[[ Records supplied, beginning ]]

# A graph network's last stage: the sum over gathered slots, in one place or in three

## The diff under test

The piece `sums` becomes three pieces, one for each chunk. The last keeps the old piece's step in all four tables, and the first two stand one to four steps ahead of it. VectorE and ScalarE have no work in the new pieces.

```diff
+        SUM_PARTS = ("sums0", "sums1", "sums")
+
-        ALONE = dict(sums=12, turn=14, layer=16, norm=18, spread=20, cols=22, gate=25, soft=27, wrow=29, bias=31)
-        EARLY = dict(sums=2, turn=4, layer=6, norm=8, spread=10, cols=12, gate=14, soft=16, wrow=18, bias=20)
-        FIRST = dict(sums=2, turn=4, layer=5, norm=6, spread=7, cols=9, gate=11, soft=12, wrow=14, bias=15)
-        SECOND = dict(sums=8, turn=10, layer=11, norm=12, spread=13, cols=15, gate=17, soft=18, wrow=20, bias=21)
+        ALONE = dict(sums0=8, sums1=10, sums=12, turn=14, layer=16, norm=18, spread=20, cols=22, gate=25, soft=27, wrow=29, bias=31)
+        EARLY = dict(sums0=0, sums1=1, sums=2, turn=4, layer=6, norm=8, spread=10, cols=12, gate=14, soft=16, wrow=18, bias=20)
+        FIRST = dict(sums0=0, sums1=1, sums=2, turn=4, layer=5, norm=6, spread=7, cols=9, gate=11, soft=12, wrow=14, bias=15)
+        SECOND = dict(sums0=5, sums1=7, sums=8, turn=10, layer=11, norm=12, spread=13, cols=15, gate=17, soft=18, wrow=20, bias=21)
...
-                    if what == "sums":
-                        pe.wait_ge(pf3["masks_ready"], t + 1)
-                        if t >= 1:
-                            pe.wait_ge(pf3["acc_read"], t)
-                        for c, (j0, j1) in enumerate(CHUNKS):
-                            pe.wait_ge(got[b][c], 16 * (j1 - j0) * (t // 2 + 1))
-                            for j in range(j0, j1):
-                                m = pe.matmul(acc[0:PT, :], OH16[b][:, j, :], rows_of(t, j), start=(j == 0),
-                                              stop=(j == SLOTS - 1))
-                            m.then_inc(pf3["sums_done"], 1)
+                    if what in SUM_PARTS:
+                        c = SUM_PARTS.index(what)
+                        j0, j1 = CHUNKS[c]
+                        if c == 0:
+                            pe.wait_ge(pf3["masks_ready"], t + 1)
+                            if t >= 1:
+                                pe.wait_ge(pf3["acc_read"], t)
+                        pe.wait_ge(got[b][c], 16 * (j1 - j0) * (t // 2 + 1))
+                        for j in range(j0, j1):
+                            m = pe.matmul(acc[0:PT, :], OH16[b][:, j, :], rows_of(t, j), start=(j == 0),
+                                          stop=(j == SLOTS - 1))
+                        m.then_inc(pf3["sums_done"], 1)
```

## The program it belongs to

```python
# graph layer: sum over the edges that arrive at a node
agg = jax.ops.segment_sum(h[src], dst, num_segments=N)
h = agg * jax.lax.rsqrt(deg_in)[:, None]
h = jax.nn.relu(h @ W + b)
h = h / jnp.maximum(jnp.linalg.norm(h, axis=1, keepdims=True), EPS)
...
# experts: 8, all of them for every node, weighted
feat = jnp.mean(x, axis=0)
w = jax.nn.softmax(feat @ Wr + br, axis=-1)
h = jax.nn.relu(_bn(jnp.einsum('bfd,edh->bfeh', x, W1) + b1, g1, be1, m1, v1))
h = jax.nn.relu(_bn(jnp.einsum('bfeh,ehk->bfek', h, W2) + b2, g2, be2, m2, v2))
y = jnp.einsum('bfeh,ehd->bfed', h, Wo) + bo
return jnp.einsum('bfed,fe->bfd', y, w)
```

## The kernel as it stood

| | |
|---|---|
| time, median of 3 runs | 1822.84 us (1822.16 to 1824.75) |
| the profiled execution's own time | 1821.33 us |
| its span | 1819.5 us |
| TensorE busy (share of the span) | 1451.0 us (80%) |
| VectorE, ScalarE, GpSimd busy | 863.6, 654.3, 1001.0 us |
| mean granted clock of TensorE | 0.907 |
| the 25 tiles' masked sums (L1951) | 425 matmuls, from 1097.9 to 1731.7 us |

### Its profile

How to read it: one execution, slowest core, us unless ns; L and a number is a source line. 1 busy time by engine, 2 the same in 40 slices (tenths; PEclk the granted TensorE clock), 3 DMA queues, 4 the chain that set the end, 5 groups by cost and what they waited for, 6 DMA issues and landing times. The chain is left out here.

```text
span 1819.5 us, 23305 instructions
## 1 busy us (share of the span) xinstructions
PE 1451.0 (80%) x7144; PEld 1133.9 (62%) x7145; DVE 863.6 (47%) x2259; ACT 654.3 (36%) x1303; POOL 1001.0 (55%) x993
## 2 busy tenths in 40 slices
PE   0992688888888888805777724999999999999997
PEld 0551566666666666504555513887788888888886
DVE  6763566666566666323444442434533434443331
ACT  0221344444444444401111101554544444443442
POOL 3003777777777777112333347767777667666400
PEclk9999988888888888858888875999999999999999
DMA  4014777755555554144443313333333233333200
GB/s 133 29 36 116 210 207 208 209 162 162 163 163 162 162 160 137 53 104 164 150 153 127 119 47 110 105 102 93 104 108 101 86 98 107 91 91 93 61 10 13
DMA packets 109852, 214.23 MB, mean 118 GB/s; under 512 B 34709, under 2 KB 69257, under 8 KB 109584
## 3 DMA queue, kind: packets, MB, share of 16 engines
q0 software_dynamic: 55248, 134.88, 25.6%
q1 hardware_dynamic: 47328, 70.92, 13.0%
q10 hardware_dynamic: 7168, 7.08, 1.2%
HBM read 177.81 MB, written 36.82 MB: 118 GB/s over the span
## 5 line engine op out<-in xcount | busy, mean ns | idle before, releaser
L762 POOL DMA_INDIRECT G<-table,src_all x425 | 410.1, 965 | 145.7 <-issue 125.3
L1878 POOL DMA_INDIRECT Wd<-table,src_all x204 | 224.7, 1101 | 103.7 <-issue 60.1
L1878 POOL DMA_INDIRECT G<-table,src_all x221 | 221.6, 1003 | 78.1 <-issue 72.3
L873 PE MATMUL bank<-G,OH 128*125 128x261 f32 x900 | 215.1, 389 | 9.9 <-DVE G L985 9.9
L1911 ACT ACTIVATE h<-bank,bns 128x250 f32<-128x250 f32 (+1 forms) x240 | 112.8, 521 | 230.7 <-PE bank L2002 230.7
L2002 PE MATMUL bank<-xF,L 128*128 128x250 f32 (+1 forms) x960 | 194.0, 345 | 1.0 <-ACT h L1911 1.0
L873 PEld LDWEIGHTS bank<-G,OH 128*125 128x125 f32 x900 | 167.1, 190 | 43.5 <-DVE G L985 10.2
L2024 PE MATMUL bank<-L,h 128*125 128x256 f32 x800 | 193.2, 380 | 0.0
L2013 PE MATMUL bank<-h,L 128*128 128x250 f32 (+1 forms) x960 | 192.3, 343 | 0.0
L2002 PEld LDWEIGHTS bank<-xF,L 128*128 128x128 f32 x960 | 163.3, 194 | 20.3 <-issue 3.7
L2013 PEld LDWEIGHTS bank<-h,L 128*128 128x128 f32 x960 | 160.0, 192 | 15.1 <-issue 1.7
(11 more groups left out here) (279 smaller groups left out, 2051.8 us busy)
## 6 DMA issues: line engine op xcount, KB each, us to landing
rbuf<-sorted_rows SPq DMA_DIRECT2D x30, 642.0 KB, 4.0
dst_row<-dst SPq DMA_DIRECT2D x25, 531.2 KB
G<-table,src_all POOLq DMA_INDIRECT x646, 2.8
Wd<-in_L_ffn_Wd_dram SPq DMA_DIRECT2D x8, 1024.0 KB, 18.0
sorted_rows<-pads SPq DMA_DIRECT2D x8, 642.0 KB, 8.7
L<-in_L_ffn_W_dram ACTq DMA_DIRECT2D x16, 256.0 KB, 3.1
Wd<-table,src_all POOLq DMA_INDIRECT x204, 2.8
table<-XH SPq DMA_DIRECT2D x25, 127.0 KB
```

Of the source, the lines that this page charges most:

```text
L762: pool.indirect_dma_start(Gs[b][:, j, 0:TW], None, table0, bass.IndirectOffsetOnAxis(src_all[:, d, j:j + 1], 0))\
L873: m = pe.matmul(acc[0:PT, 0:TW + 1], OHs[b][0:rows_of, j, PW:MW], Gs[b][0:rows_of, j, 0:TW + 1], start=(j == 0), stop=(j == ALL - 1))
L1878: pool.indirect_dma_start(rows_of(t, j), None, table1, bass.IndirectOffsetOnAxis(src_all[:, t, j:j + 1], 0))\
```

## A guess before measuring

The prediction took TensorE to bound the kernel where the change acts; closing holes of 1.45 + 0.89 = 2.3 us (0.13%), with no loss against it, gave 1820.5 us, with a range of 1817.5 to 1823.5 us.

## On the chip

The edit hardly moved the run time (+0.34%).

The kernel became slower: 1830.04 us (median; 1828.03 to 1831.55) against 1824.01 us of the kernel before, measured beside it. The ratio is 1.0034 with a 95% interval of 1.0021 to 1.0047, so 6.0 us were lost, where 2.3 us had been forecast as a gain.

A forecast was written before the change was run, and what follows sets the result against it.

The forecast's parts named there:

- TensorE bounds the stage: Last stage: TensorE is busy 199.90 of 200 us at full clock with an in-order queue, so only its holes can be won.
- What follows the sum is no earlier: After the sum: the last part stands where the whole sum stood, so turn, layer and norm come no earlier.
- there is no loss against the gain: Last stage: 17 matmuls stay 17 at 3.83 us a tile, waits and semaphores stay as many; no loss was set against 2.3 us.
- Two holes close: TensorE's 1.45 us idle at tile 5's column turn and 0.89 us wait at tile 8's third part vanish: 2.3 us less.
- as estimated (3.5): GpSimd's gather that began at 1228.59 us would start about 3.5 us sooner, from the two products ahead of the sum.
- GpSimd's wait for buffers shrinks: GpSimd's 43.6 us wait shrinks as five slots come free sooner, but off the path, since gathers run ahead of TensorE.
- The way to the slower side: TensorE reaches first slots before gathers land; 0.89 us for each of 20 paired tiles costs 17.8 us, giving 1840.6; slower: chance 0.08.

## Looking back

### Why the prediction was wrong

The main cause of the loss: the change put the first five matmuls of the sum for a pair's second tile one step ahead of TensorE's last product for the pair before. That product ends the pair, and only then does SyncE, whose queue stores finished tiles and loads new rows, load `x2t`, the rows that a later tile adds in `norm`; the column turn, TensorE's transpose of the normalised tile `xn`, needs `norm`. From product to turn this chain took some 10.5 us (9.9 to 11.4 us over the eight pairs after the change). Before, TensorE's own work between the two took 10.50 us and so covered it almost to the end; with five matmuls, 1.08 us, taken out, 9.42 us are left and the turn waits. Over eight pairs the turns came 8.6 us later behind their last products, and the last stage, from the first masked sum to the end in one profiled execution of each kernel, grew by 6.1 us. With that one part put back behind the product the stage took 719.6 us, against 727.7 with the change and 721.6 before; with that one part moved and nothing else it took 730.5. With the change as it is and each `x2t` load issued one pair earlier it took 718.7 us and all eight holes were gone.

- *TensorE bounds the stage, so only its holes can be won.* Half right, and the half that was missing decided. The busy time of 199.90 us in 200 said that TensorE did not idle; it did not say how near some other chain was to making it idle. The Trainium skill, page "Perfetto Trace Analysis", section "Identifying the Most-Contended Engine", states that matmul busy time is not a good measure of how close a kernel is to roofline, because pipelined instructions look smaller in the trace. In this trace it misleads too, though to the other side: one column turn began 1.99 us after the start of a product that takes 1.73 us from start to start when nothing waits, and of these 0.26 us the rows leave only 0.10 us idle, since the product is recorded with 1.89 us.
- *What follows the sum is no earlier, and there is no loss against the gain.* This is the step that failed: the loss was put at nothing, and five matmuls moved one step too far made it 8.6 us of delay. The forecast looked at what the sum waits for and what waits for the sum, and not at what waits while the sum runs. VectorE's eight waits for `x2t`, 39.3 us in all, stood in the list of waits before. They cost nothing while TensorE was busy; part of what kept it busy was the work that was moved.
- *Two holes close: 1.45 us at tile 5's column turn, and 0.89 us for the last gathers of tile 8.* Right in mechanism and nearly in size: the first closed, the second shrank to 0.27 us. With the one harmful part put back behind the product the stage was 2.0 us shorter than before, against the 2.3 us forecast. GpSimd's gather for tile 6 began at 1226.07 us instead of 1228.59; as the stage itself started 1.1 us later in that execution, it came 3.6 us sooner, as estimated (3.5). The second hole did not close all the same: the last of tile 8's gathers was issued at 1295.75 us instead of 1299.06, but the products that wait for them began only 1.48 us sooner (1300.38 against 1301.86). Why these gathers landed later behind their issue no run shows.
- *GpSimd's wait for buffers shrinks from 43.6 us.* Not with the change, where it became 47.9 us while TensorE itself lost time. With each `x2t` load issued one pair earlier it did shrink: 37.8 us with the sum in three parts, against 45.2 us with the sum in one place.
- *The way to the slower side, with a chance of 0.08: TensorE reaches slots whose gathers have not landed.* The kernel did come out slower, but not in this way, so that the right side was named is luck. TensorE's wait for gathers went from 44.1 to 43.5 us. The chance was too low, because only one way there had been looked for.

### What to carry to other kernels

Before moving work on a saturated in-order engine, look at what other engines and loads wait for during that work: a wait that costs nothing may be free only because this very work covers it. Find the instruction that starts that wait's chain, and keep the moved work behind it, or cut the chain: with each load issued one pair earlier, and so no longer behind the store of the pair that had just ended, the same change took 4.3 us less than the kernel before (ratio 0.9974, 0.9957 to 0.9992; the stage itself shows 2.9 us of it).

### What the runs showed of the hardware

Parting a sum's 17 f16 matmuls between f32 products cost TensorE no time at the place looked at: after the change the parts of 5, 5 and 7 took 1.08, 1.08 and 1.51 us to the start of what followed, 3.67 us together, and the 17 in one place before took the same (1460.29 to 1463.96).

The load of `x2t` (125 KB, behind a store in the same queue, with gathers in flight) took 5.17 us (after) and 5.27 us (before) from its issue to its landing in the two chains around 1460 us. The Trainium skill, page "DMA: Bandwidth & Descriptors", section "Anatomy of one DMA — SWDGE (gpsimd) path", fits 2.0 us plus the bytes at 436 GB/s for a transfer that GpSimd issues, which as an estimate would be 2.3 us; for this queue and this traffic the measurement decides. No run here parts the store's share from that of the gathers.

[[ Records supplied, end ]]

**Work to be completed:**
Print exactly the lines above from the one with "The edit hardly moved the run time (+0.34%)." to the one with "A forecast was", including both.

**Expected output:**
The edit hardly moved the run time (+0.34%).

The kernel became slower: 1830.04 us (median; 1828.03 to 1831.55) against 1824.01 us of the kernel before, measured beside it. The ratio is 1.0034 with a 95% interval of 1.0021 to 1.0047, so 6.0 us were lost, where 2.3 us had been forecast as a gain.

A forecast was written before the change was run, and what follows sets the result against it.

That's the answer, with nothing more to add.